About this task.
Once the line containing "ctx = jnp.einsum('bhqk,bhkd->bhqd', probs, v)" is found in the records below, return it and each following line exactly, up to and including the line containing "order = jnp.argsort(-probs, axis=-1)", and nothing else.

Collected data
╔══
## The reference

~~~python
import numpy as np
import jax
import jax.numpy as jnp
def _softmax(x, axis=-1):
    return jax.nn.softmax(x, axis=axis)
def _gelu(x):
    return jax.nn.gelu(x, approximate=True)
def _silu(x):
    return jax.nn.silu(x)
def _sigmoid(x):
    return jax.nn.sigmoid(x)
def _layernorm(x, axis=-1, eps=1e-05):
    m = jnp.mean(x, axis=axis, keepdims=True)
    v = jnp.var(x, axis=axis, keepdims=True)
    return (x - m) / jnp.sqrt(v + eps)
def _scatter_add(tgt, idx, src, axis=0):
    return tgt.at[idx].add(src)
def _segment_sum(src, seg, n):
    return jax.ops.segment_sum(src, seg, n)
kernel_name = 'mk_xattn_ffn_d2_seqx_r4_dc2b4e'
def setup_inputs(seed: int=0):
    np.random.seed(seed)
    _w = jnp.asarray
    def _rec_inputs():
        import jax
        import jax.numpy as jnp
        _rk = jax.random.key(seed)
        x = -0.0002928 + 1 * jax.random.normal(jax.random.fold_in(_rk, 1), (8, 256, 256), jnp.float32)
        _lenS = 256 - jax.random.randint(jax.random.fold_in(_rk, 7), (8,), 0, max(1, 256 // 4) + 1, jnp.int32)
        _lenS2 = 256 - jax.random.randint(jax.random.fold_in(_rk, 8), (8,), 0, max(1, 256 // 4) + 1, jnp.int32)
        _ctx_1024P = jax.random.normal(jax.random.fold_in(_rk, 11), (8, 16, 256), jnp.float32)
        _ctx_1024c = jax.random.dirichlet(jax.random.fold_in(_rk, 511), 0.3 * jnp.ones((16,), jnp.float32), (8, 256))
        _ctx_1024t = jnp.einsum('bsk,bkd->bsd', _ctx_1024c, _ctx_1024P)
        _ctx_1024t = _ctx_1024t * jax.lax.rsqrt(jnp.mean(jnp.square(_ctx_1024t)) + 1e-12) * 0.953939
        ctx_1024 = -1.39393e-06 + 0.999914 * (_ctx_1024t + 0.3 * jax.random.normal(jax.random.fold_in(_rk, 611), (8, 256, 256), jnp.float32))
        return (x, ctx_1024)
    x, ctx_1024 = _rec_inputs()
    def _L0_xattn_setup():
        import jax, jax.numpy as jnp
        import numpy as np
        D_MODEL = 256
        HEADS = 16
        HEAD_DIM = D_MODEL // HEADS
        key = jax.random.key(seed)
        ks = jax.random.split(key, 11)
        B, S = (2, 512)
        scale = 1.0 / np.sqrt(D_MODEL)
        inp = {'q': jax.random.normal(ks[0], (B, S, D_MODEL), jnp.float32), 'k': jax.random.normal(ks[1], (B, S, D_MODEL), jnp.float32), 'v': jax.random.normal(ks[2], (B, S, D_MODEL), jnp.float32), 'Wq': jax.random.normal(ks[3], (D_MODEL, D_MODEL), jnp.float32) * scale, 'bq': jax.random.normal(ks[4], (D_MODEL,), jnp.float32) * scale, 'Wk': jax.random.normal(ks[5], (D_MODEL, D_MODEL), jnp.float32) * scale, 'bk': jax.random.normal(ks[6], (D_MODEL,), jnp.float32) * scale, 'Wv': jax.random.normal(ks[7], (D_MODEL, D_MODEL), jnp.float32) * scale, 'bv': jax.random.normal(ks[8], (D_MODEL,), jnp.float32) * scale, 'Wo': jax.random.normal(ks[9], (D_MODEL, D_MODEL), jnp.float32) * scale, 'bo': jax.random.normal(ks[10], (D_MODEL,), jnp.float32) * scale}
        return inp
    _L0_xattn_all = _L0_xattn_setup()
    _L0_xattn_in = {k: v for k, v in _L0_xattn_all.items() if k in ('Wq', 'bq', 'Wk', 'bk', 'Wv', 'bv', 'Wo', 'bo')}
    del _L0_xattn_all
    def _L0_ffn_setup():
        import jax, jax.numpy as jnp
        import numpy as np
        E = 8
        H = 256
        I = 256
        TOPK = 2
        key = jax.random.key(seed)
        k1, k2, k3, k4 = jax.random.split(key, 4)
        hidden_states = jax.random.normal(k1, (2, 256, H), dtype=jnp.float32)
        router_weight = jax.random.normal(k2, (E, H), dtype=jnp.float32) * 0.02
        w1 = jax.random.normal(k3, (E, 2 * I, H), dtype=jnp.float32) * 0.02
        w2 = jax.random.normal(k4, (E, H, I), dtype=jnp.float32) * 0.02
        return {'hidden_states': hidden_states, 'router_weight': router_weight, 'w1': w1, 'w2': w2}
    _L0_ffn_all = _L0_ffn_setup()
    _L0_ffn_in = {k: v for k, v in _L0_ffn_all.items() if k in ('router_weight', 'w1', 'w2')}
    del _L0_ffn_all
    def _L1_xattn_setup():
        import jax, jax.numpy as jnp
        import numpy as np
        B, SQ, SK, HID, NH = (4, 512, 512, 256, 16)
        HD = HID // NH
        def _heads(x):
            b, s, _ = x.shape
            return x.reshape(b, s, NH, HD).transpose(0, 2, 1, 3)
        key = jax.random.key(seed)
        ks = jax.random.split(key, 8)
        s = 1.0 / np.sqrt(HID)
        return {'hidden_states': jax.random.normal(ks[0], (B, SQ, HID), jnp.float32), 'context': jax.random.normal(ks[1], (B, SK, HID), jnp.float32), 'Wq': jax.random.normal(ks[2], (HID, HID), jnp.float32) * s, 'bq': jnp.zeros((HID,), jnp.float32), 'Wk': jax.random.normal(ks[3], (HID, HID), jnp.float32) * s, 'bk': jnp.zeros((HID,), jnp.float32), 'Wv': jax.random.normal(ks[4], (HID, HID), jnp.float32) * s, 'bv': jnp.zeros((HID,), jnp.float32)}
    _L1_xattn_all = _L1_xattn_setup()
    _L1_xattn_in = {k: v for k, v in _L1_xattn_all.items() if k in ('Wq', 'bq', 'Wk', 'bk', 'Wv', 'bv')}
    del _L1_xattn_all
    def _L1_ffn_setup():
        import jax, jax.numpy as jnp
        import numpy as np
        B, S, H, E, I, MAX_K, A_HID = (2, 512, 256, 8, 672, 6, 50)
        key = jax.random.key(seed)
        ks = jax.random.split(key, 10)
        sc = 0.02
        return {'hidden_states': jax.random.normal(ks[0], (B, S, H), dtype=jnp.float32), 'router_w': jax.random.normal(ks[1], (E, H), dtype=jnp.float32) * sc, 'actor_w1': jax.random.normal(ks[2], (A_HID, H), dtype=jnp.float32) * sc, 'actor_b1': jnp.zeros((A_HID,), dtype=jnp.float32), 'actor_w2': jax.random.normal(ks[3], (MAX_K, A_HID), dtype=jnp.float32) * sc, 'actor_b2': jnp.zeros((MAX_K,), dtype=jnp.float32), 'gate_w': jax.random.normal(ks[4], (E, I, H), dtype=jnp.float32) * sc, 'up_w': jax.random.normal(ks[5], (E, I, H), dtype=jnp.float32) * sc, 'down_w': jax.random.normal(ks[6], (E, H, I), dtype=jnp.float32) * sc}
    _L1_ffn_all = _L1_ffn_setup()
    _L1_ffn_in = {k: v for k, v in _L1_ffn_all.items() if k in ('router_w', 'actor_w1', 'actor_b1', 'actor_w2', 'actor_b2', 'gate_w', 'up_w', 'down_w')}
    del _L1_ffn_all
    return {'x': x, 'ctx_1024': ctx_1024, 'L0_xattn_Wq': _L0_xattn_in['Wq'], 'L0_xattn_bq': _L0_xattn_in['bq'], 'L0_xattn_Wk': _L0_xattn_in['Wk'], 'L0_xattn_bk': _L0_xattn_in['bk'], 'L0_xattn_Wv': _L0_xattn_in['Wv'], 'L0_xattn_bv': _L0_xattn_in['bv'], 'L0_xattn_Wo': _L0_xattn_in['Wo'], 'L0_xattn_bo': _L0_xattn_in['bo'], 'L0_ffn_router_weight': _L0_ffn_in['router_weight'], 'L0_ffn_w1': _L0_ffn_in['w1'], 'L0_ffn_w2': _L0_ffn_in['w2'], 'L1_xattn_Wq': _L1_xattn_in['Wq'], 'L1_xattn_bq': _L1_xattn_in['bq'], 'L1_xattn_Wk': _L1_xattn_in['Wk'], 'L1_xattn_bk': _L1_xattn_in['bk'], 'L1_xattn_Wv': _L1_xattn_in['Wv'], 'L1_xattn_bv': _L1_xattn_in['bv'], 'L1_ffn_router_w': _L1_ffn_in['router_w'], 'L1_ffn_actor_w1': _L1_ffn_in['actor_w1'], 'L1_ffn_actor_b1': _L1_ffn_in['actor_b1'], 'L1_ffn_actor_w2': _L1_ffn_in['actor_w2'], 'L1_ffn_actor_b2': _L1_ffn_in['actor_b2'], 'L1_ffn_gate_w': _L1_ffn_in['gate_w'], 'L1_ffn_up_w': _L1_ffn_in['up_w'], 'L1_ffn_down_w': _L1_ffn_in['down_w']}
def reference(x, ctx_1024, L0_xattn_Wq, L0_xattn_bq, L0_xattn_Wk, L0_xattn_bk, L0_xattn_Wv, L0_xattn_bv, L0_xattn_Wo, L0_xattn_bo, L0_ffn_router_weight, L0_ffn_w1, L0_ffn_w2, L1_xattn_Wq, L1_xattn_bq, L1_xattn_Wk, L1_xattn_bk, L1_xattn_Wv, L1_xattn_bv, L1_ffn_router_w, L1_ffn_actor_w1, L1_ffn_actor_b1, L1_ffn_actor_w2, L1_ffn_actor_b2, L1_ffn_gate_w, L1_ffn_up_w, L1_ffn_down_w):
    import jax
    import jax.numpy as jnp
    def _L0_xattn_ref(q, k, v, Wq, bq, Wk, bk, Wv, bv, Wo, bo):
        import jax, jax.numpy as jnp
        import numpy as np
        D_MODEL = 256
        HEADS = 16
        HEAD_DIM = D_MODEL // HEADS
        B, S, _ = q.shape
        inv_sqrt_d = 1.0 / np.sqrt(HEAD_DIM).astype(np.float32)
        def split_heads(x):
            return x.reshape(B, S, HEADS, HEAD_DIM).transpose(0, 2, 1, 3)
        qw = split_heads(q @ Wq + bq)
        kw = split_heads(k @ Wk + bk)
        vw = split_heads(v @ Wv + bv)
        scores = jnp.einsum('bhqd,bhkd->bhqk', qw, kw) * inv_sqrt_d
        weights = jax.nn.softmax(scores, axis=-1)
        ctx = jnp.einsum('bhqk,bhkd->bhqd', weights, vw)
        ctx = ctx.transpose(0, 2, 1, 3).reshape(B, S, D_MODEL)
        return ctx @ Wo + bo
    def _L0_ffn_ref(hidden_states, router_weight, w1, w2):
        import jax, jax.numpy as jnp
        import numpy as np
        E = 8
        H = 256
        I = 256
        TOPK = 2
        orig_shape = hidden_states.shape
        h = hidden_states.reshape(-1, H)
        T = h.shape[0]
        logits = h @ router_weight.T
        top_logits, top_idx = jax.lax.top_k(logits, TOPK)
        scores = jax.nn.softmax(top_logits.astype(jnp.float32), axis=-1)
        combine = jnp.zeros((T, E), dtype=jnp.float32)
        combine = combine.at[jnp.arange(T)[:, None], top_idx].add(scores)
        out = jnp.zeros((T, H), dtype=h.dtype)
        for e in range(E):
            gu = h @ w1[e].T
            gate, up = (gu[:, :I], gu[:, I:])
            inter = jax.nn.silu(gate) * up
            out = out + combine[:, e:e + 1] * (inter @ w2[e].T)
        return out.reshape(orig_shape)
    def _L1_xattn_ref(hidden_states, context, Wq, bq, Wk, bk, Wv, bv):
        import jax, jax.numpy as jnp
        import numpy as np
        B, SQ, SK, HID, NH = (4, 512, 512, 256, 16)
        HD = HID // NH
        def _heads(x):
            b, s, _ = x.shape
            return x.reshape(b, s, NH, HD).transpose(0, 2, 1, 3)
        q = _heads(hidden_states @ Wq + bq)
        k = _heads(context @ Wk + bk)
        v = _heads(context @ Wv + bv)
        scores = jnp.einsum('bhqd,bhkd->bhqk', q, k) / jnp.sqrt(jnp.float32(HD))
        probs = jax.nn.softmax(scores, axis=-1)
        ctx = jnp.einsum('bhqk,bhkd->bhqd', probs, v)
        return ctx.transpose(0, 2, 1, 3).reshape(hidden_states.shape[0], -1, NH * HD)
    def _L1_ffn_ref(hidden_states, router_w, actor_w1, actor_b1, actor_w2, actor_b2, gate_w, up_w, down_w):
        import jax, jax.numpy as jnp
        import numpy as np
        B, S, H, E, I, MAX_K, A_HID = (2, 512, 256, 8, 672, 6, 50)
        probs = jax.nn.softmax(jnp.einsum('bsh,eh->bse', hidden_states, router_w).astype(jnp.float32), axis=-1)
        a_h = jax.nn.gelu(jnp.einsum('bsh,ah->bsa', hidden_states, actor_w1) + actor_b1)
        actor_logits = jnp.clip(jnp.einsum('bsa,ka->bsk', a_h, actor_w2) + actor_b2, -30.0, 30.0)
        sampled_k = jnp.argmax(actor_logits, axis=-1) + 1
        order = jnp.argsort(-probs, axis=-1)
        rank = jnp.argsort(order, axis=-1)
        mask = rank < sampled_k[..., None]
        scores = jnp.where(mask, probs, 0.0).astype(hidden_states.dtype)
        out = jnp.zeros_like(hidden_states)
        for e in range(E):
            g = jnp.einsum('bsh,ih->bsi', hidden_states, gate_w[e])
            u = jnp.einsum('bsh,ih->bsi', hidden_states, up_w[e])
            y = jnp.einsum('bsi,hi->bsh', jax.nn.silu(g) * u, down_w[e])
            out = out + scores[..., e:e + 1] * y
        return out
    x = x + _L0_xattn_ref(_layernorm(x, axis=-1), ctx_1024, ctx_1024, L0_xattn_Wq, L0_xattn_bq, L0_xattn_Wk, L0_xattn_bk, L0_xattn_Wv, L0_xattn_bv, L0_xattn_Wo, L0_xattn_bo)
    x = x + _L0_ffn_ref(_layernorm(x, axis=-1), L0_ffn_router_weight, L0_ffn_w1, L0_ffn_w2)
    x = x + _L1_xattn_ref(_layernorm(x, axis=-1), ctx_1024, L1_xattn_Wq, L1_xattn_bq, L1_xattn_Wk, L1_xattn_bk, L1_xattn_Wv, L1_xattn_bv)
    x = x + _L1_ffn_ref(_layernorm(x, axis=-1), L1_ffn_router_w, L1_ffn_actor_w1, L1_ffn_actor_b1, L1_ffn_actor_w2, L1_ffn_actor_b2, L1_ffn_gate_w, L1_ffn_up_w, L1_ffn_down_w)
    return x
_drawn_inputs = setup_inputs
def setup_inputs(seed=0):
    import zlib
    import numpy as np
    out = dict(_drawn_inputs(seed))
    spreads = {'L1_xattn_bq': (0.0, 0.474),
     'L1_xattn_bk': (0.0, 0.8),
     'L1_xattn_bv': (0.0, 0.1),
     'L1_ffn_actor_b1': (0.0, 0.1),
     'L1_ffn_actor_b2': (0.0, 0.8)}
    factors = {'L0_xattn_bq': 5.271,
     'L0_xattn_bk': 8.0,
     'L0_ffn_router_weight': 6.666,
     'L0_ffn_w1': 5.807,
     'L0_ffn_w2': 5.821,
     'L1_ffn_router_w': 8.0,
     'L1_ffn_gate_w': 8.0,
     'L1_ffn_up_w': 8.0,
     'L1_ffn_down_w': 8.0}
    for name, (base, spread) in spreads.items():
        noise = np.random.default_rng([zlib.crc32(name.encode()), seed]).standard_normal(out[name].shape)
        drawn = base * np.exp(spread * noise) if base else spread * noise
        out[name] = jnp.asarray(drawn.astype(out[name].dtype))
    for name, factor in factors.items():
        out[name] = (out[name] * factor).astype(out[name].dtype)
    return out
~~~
╚══
Response to the task.
        ctx = jnp.einsum('bhqk,bhkd->bhqd', probs, v)
        return ctx.transpose(0, 2, 1, 3).reshape(hidden_states.shape[0], -1, NH * HD)
    def _L1_ffn_ref(hidden_states, router_w, actor_w1, actor_b1, actor_w2, actor_b2, gate_w, up_w, down_w):
        import jax, jax.numpy as jnp
        import numpy as np
        B, S, H, E, I, MAX_K, A_HID = (2, 512, 256, 8, 672, 6, 50)
        probs = jax.nn.softmax(jnp.einsum('bsh,eh->bse', hidden_states, router_w).astype(jnp.float32), axis=-1)
        a_h = jax.nn.gelu(jnp.einsum('bsh,ah->bsa', hidden_states, actor_w1) + actor_b1)
        actor_logits = jnp.clip(jnp.einsum('bsa,ka->bsk', a_h, actor_w2) + actor_b2, -30.0, 30.0)
        sampled_k = jnp.argmax(actor_logits, axis=-1) + 1
        order = jnp.argsort(-probs, axis=-1)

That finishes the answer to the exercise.